Location of the tumor-targeting sequence affects the induced antitumor response in a tumor histotype-specific manner. The ttIL12-p40 pDNA treatments increased the antitumor activity compared to the wtIL12 pDNA treatments in the 4T1 ((a) primary tumor growth; (b) lung metastases; (c) survival) and B16F10 ((d) primary tumor growth, (e) survival) tumor models. (f) In the SCCVII model, all ttIL12-peptide pDNA treatments significantly extend survival. Black arrows represent treatment dates. # represents P < 0.05 compared to all other groups. ∗ represents P < 0.05 compared to all other IL12 treatment groups.

Figure 3

Tumor-targeting-mediated improvement of IL15-induced antitumor efficacy depends on the tumor histotype. (a) Diagrammatic representation of the IL15 plasmid with the IL15-coding region in the “Cytokine” region. The blue arrows represent the VNTANST-coding sequence insertion site in the plasmid DNA. CMV: cytomegalovirus promoter; IVS: intron; pA: bovine growth hormone polyadenylation signal; STOP: stop codon. (b) Equivalent inhibition of K7M3 lung metastases from wtIL15 and ttIL15 pDNA treatments (treatments on days 0 and 7). Inhibition of primary tumor growth (c) and metastatic lung tumor development (d) by ttIL15 pDNA compared to wtIL15 pDNA. Black arrows represent treatments. # represents P < 0.05 compared to all other groups.

Figure 4

Tumor-targeting PF4 gene therapy with the VNTANST sequence does not improve anticancer efficacy. Black arrows represent treatments. # represents P < 0.05 compared to all other groups. (a) Only wtPF4 was capable of inhibiting primary tumor growth, but both wtPF4 and ttPF4 equally inhibited the development of lung metastases (b). Black arrows represent treatments. # represents P < 0.05 compared to all other groups.

Figure 5

Not all tumor-targeting peptides can be successfully utilized in this gene delivery method. (a) Multiple tumor-targeting IL12 pDNAs were created by inserting the tumor-targeting peptide-coding sequences into the p40 subunit of the IL12 pDNA as in Figure 1(a).
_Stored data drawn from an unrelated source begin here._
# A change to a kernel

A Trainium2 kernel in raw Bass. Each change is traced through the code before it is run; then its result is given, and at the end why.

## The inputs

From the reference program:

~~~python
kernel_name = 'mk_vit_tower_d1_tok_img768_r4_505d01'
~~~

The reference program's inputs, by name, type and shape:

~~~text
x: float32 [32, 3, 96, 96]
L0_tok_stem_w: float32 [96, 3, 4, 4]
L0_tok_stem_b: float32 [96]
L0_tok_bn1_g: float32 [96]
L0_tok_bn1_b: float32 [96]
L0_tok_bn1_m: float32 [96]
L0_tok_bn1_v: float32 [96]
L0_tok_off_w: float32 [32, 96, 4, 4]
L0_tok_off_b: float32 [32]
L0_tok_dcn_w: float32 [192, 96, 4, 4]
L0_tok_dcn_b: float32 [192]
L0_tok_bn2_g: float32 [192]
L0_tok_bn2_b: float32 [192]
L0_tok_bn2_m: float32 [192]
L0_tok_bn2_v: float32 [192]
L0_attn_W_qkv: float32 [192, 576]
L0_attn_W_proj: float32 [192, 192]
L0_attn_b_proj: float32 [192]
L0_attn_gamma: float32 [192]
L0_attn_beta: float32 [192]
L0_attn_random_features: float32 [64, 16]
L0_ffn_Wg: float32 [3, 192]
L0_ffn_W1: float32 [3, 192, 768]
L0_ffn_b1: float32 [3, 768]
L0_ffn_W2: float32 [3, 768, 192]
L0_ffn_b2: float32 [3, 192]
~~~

Only the wtIL12, VNTANST-IL12, and CDGRC-IL12 pDNA treatments inhibited primary tumor growth compared to the control pDNA treatments in the 4T1 tumor model. In side-by-side statistical analyses, the inhibition of primary tumor growth with VNTANST-IL12 was significantly inhibited compared to the wtIL12 and CDGRC-IL12 data on day 18 only. (b) Similar results were seen in the development of metastatic tumors in the same mice with only RGD4C not reducing development compared to control. Again, VNTANST-IL12 was significantly different from all groups in side-by-side analyses. Black arrows represent treatments. # represents P < 0.05 compared to control. ∗ represents P < 0.05 compared to all other groups.

Figure 6

Increasing the dose of ttIL12 pDNA abrogates its therapeutic benefits. Increasing the dose by 3-fold to 30 μg pDNA per treatment resulted in a loss of inhibition by ttIL12 pDNA treatments, while the wtDNA treatments retained the ability to inhibit primary tumor growth in 4T1 primary tumor growth. Black arrows represent treatments. # represents P < 0.05 compared to all other groups.